What infantile, immature, irresponsible nonsense that is!

Think about it, entitled generation:
  • I stab you in the leg, but I could have stabbed you in the heart, so you have no grounds to object to my actions.
  • I steal your wallet, but it's OK, because I could have kidnapped your daughter.
  • I taunt a minority, but that's OK, because I could have started a pogrom.
Really?

-------------------

Yes, this is a rant of sorts. Yes, this is a temper-tantrum of sorts.

I'm expressing my anger because just such an idiot attacked Instructables recently.

Naturally, several people objected, but this moron thought we should be thanking him for his attack, because he had warned the site that there was a security issue, but they hadn't responded quickly enough for his tastes.

He actually admitted that: his hacking attacks were the direct result of his own childish impatience.

Reality check, Ballboy.

A complete stranger sends you an email full of threatening instructions - are you going to follow them immediately?

Or are you going to spend some time checking things out? Personally, any emails I get along the lines of "act now to rectify this serious security issue" get reported as phishing scams before I get past the first line or two.

So, HQ don't immediately leap into action, smother this guy with gratitude and offers of a job*. The response? He hacks the site, popping puerile comments up all over the place.

But, "that's OK, because it could have been worse". HQ start to work on the problems, but not fast enough for the hacker's tastes, so he renders the whole site useless.

That's not enough for him, though. I objected to his actions. I called him what he is - immature and a vandal. His grandstanding and shouts of "well it could have been worse" do not persuade me that his vandalism is justified, so he took the coward's way out. He silenced me. He couldn't persuade me, he couldn't out-debate me, and he had only one other person even suggest he might be slightly right, so he "proved" he was better than me by replacing my avatar with a horse, and posting childish forum topics in my name.

To top that, he stole several hundred dollars-worth of pro-codes from my account.

I've got a message for Ballboy - FAIL.

You think that committing theft proves that you are trying to help? Your cowardly, bullying actions simply demonstrate that I was right about you all along.









*Speaking of jobs, this idiot thinks that hacking gets you a job. Reality check, Ballboy - maybe most people in digital security used to be hackers, but most hackers do not get jobs in digital security. There's a *reason* why this guy describes himself as "impoverished", and trying to get "donations" through blackmail is it.


1 comment:

  1. Haha, I had been wondering when I would see a post on this...

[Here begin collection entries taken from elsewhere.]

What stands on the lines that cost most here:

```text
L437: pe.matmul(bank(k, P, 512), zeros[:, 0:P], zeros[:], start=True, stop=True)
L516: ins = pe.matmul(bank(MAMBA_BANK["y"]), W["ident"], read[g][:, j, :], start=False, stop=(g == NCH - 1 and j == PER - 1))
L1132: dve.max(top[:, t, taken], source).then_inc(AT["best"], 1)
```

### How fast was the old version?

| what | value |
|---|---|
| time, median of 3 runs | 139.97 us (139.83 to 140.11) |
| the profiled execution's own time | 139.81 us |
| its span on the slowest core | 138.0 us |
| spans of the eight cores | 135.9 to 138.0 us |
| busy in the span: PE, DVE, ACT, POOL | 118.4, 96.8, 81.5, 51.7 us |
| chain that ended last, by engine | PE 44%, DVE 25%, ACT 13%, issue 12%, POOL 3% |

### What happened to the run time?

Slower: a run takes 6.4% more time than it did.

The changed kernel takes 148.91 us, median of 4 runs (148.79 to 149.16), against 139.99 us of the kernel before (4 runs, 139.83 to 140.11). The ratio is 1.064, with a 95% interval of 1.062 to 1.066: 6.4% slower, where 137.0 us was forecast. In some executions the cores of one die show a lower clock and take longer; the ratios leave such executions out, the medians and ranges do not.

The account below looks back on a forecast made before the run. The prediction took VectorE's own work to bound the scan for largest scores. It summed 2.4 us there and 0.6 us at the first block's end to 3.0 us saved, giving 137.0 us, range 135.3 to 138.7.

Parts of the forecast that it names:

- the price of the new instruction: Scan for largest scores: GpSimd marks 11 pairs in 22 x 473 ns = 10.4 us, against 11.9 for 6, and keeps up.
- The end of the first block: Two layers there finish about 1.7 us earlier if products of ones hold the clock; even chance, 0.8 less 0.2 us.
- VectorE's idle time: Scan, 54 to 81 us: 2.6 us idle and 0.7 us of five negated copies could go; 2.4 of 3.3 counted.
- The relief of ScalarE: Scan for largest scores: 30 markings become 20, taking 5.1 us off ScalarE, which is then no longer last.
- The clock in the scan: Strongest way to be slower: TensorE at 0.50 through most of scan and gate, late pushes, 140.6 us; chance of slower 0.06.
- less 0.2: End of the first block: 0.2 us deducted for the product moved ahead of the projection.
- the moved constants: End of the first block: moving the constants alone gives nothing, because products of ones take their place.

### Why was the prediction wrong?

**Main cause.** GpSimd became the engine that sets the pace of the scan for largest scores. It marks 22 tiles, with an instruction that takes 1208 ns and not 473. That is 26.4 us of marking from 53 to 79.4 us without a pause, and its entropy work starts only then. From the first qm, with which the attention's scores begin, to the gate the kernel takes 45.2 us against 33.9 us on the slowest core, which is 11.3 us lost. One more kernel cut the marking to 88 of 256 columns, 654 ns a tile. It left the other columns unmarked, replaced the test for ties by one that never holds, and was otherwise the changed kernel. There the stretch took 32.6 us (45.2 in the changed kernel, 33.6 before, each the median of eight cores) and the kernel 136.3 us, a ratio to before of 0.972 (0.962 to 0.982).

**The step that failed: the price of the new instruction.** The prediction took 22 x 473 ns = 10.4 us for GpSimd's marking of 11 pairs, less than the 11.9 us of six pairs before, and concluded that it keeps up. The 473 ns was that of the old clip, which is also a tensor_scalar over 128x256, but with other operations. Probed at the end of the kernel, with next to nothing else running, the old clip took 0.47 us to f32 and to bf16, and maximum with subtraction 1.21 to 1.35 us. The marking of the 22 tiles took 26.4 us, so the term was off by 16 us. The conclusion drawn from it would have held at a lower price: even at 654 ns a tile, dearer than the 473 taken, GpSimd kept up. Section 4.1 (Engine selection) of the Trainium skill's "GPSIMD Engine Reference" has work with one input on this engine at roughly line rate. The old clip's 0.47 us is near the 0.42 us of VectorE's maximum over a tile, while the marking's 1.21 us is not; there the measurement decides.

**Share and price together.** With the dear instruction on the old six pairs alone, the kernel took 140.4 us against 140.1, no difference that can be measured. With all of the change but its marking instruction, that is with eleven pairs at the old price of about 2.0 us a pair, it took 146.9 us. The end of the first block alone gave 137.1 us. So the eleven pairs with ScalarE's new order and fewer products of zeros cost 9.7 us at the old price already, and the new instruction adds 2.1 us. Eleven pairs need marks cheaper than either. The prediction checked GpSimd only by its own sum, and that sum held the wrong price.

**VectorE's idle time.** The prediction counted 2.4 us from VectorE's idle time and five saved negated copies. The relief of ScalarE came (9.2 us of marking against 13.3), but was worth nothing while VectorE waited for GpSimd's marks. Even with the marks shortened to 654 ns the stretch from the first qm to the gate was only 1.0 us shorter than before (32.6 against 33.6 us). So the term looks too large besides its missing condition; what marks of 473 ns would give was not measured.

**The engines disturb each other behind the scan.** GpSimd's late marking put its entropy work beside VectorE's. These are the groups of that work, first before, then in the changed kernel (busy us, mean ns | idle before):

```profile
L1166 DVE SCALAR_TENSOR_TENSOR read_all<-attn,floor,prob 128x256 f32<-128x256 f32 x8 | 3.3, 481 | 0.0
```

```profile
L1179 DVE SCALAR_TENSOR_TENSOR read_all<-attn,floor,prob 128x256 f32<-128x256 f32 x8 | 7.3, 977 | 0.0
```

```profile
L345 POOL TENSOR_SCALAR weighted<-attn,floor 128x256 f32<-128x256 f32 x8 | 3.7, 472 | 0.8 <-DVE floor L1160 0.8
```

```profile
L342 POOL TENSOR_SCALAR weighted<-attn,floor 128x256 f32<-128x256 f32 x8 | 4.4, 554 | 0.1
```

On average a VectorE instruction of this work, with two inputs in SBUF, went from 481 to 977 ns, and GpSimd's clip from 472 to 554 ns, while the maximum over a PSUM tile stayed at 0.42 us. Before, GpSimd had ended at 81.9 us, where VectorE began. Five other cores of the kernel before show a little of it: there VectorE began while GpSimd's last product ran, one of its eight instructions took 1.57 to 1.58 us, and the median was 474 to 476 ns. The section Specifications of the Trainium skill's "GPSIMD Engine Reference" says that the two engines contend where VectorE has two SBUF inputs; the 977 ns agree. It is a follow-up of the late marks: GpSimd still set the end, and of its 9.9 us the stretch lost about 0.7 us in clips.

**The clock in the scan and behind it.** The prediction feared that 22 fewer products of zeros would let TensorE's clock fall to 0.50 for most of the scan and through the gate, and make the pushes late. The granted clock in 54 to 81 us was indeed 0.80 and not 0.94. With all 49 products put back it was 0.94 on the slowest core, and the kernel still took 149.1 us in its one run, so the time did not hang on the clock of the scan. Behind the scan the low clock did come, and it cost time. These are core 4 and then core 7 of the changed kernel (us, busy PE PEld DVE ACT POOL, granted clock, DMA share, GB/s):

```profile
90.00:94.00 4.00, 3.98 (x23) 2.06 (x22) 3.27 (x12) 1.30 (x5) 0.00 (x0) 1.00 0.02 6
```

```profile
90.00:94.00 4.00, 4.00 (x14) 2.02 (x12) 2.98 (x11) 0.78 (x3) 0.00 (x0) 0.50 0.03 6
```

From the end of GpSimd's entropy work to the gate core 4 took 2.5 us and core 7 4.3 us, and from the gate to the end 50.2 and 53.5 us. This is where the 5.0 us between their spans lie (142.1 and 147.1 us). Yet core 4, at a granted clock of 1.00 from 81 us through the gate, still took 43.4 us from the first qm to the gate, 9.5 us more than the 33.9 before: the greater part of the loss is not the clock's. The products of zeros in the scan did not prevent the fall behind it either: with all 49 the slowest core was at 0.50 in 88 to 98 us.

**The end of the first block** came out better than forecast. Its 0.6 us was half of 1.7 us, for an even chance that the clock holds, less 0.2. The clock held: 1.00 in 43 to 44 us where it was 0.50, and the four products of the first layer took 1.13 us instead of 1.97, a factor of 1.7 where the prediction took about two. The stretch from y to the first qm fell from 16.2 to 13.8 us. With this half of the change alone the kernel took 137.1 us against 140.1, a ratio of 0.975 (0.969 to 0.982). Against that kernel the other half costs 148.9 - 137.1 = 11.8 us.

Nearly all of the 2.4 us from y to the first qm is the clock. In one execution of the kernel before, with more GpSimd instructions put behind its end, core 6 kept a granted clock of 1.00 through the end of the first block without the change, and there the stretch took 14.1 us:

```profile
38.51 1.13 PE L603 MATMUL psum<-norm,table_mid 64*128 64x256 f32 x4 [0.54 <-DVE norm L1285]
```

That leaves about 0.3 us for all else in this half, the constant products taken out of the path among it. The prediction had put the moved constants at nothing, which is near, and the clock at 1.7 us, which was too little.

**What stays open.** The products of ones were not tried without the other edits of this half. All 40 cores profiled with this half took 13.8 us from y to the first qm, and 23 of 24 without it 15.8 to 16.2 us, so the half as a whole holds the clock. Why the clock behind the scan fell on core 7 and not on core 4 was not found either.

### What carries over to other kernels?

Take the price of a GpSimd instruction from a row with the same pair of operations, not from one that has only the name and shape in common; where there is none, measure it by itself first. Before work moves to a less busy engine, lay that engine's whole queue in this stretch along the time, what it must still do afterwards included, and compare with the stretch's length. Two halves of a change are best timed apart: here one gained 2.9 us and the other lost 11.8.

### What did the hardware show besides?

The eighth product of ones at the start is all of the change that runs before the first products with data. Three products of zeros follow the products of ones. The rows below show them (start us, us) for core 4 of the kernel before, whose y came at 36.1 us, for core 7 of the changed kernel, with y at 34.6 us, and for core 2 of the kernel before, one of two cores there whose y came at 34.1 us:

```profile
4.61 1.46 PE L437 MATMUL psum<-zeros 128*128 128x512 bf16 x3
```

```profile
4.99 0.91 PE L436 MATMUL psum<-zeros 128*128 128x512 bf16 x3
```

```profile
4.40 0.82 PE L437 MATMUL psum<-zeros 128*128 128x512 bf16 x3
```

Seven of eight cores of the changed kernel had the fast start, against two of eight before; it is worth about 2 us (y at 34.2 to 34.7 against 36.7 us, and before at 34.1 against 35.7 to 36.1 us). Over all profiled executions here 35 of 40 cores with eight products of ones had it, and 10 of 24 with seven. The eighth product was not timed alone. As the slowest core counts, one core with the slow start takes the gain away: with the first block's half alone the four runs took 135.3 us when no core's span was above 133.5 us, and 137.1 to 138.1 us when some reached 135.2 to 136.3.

    Well, the interesting thing to me about the free speech rhetoric is that the right to free speech is claimed in private settings as if it applied there. The whole point of free speech is that the _government_ shouldn't interfere with it, not that you must be given a venue wherever you wish. I mean, it's tyrannical asshattery of the first kind to censor, filter, and muzzle users who are not causing harm simply because you don't like their message(not that I'm mentioning website names...coughinstructablescough), but you can't claim free speech rights as such when objecting to the actions of private individuals.

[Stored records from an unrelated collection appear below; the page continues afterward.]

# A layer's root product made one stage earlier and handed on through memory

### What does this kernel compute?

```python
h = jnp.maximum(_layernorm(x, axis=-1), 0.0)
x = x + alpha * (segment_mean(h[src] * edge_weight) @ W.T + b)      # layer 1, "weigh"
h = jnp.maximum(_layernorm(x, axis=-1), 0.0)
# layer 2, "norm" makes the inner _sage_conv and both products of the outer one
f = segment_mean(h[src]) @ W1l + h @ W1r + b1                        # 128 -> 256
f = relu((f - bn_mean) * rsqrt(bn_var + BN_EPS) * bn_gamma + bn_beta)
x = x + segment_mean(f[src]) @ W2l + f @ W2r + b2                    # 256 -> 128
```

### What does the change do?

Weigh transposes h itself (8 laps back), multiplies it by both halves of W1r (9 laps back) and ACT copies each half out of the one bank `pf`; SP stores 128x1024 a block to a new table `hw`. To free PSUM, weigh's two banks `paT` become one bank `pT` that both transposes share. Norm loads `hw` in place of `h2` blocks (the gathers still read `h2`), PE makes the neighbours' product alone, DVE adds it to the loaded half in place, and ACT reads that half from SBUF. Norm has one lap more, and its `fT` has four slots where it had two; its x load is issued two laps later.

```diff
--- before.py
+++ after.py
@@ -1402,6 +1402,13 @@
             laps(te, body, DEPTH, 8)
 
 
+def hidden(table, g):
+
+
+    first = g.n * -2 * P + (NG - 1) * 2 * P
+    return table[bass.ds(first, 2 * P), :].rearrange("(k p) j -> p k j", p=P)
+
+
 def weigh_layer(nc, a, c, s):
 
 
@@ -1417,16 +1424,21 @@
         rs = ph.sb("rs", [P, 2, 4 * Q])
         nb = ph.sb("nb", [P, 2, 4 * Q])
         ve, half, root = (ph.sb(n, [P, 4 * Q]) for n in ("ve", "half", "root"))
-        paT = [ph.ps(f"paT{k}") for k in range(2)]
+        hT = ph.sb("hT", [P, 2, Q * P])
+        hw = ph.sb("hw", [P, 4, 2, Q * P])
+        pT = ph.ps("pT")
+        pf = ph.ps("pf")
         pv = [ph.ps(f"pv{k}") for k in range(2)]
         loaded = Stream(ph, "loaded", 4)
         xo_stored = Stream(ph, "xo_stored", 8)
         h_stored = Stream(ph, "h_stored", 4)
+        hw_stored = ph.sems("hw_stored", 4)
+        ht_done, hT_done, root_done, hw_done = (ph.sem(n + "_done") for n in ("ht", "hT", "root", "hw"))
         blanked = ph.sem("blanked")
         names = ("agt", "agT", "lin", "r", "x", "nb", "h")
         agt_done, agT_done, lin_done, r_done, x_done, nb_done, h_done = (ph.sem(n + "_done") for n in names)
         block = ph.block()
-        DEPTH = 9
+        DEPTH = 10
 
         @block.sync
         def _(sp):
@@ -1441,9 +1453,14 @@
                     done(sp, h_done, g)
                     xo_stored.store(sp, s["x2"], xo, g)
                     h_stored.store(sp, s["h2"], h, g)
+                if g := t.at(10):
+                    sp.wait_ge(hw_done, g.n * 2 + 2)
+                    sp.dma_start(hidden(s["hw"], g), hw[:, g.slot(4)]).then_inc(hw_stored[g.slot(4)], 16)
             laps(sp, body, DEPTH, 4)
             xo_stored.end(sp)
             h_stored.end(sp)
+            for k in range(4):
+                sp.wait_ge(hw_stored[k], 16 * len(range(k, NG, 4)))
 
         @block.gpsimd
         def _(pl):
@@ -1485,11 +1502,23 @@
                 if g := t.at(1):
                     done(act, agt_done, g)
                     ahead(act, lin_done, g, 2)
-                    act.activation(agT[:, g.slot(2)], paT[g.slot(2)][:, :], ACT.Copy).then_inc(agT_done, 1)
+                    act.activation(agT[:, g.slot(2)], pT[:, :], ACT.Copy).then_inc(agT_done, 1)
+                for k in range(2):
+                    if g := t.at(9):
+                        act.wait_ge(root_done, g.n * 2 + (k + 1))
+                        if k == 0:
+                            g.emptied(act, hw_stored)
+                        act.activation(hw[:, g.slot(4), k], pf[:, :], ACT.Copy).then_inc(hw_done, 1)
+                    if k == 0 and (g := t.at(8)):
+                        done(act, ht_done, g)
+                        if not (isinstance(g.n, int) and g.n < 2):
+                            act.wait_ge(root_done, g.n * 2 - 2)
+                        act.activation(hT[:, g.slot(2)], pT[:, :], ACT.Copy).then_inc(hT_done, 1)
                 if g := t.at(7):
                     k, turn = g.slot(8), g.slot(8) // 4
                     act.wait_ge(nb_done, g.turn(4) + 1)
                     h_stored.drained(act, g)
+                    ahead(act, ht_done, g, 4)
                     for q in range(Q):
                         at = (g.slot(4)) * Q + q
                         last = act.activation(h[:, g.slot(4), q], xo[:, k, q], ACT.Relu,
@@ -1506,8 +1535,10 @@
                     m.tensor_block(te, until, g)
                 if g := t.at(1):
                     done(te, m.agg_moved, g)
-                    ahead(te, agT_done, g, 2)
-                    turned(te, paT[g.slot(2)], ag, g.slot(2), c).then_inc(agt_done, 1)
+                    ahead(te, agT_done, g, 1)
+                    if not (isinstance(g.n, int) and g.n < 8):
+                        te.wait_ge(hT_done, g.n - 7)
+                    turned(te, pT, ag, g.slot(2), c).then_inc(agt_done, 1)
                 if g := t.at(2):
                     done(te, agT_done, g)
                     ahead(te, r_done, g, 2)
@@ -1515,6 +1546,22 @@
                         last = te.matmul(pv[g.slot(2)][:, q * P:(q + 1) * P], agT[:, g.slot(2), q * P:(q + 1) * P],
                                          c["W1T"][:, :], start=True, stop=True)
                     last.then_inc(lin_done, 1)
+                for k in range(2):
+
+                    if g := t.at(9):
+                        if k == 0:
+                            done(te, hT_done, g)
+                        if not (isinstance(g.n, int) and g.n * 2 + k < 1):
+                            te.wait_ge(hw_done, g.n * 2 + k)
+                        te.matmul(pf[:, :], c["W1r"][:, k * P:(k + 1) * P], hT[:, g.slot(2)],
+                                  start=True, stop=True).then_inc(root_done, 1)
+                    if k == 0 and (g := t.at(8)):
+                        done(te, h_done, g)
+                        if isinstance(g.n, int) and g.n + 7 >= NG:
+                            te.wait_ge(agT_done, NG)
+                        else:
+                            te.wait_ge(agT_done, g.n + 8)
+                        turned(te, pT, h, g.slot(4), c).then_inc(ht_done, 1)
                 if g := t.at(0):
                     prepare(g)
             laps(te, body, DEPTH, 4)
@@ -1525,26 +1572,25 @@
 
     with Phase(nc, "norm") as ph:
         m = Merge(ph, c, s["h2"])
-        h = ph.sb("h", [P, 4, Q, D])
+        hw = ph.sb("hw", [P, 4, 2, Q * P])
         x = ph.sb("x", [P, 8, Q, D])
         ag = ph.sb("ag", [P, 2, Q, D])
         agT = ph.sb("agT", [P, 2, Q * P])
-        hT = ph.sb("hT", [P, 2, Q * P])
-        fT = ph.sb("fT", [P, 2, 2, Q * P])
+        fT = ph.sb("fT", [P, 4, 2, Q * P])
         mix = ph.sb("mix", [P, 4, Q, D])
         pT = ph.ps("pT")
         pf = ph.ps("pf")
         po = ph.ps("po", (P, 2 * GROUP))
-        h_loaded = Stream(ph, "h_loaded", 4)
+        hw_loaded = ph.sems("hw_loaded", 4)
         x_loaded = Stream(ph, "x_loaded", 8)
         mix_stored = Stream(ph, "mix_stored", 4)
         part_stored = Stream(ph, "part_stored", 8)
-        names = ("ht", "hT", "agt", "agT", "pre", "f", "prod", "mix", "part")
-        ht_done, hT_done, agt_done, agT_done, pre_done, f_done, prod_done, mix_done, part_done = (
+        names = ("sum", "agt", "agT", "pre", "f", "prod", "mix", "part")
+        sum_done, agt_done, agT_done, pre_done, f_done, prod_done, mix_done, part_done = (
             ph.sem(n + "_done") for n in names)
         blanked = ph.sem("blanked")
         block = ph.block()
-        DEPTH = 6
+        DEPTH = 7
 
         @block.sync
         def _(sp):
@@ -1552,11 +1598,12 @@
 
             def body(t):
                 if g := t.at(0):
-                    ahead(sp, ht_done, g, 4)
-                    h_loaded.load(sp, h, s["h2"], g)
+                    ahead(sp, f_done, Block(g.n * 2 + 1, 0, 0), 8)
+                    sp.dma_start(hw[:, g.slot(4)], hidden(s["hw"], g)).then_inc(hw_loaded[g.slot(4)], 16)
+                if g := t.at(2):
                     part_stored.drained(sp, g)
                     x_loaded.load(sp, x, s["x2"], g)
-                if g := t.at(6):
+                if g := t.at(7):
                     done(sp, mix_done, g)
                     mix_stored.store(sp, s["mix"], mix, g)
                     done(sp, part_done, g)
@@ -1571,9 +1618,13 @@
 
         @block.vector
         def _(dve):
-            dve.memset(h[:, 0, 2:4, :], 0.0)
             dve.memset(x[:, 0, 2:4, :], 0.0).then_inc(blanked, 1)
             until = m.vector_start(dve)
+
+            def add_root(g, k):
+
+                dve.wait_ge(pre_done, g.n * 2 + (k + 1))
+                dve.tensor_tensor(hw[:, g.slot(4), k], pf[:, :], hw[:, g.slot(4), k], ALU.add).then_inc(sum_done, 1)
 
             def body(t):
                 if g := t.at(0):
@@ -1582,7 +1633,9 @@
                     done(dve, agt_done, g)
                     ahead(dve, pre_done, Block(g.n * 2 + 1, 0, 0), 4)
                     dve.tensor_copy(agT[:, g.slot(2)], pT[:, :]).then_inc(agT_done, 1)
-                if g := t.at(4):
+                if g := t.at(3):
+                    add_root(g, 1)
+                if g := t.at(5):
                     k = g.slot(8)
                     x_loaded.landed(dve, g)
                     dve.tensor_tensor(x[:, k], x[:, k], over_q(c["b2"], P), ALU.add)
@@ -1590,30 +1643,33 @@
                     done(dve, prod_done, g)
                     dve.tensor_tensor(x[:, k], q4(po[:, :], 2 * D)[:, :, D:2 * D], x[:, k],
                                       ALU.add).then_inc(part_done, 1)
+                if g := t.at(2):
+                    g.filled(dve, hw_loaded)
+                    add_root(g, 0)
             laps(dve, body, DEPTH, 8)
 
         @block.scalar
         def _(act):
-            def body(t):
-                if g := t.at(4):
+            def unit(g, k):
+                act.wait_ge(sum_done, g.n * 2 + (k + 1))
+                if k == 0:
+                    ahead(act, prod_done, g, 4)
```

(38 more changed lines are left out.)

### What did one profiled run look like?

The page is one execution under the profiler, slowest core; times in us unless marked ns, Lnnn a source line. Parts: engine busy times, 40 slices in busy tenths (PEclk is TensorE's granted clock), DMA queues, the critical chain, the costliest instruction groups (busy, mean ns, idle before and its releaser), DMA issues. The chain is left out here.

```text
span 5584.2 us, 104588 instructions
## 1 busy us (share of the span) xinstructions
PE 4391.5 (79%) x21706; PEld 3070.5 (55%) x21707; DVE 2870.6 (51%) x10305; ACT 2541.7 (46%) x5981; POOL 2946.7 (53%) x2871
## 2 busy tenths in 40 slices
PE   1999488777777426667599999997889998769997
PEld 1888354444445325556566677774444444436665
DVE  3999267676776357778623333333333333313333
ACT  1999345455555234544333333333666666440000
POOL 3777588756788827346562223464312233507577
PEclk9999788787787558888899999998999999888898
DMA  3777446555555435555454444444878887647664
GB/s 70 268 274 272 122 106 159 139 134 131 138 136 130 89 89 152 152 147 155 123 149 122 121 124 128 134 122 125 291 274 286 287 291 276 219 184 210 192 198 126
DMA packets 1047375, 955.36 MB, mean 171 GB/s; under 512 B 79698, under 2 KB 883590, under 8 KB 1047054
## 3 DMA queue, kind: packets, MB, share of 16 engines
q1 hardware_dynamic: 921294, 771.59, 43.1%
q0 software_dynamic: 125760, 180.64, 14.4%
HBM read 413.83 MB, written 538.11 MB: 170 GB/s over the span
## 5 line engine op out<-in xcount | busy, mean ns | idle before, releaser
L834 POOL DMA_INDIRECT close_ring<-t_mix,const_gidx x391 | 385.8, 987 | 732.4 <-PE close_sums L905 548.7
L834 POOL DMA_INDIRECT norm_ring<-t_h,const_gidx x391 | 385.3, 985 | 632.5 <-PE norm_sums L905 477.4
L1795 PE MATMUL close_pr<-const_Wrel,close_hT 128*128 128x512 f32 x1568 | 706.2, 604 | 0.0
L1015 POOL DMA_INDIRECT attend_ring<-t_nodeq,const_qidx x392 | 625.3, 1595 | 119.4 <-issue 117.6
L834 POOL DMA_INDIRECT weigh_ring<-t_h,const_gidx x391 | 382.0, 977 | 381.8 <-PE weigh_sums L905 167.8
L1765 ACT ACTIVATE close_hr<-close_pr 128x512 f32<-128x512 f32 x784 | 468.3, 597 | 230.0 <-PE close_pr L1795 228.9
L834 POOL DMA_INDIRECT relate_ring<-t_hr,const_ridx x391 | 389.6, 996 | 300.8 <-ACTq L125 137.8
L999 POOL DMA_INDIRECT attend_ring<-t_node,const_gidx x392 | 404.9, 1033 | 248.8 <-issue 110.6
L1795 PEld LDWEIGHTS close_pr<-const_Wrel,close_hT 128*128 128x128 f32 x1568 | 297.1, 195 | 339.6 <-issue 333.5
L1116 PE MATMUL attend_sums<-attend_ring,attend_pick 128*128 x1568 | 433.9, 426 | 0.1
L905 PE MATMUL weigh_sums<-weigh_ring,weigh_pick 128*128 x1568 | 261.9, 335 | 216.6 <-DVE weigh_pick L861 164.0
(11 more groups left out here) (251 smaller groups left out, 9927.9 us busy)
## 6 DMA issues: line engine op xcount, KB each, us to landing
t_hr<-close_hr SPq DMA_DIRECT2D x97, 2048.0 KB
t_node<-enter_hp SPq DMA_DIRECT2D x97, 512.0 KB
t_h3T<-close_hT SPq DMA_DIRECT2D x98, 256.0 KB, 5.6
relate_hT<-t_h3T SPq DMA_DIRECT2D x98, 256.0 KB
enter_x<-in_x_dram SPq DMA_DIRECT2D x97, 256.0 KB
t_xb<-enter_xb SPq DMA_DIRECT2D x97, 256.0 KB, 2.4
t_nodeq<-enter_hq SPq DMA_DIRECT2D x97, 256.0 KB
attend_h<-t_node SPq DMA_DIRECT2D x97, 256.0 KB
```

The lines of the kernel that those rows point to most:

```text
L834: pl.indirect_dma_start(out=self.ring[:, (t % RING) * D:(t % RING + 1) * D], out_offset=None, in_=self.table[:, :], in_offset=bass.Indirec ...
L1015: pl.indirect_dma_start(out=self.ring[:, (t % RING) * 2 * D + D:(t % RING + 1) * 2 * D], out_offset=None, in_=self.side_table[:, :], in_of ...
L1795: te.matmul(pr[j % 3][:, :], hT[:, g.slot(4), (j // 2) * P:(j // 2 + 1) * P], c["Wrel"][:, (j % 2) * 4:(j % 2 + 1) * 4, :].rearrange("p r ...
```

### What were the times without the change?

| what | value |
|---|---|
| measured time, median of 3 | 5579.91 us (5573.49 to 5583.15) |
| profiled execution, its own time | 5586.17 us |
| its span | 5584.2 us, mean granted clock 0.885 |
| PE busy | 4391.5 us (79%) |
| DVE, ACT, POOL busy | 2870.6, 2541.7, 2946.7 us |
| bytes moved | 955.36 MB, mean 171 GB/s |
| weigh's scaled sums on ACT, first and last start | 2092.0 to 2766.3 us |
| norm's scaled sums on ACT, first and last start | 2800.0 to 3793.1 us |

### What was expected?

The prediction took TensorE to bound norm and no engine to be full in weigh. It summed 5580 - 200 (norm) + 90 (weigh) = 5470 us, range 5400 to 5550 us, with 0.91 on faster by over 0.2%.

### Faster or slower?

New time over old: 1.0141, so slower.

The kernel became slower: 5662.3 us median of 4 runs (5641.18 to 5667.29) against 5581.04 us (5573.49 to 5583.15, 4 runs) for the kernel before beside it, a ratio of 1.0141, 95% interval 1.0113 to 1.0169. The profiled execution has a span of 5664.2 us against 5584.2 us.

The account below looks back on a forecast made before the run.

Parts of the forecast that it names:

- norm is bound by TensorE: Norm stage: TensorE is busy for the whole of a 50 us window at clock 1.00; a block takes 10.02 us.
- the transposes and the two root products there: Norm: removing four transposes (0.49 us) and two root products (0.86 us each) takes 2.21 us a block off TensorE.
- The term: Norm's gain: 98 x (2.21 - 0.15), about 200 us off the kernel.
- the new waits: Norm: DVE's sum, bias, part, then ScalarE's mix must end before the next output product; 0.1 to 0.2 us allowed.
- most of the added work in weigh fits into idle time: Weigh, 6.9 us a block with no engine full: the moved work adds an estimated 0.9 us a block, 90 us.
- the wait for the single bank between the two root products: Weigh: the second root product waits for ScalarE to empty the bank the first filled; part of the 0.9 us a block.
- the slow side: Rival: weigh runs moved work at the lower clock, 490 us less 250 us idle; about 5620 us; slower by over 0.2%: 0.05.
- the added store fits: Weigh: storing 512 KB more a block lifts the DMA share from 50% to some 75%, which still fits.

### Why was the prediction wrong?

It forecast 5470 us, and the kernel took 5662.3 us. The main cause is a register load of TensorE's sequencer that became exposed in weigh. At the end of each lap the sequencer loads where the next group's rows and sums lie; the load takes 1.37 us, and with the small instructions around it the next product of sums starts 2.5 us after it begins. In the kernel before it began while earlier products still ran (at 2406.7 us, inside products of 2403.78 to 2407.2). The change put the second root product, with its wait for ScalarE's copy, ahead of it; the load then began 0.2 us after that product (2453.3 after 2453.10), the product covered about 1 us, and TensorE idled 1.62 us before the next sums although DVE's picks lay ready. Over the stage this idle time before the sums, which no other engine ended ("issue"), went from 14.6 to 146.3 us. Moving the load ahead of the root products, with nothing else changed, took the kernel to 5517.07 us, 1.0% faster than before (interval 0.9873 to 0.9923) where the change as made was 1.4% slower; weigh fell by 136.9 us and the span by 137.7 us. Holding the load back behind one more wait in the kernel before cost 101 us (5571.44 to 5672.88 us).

    I mostly agree with you, although I didn't think what he did in the beginning was that bad. Nobody had listened to past warnings or inquiries. Also, he didn't blackmail anyone or render the whole site useless.

    To be perfectly frank, I think ignoring him may have returned far better results. The negative response served no purpose other than to give him massive impetus to prove he was correct about the site being terribly insecure (which he was unequivocally successful in doing).

    I do take very strong exception to attributing this person's actions and the UK riots to generation. That smacks of a continuation of "The Good Old Days" syndrome. Your generation (the one that's controlling the free world at the moment) was - and is - decidedly *not* any less jackass-y than mine. I mean, you gave us Kanye, Dubya, Cheny, Bin Laden, Limbaugh, Bachman, Beck, Palin, Rick Perry, Chavez, Murdoch...okay, Murdoch's a bit old to lump in with your generation but you see what I mean. :P.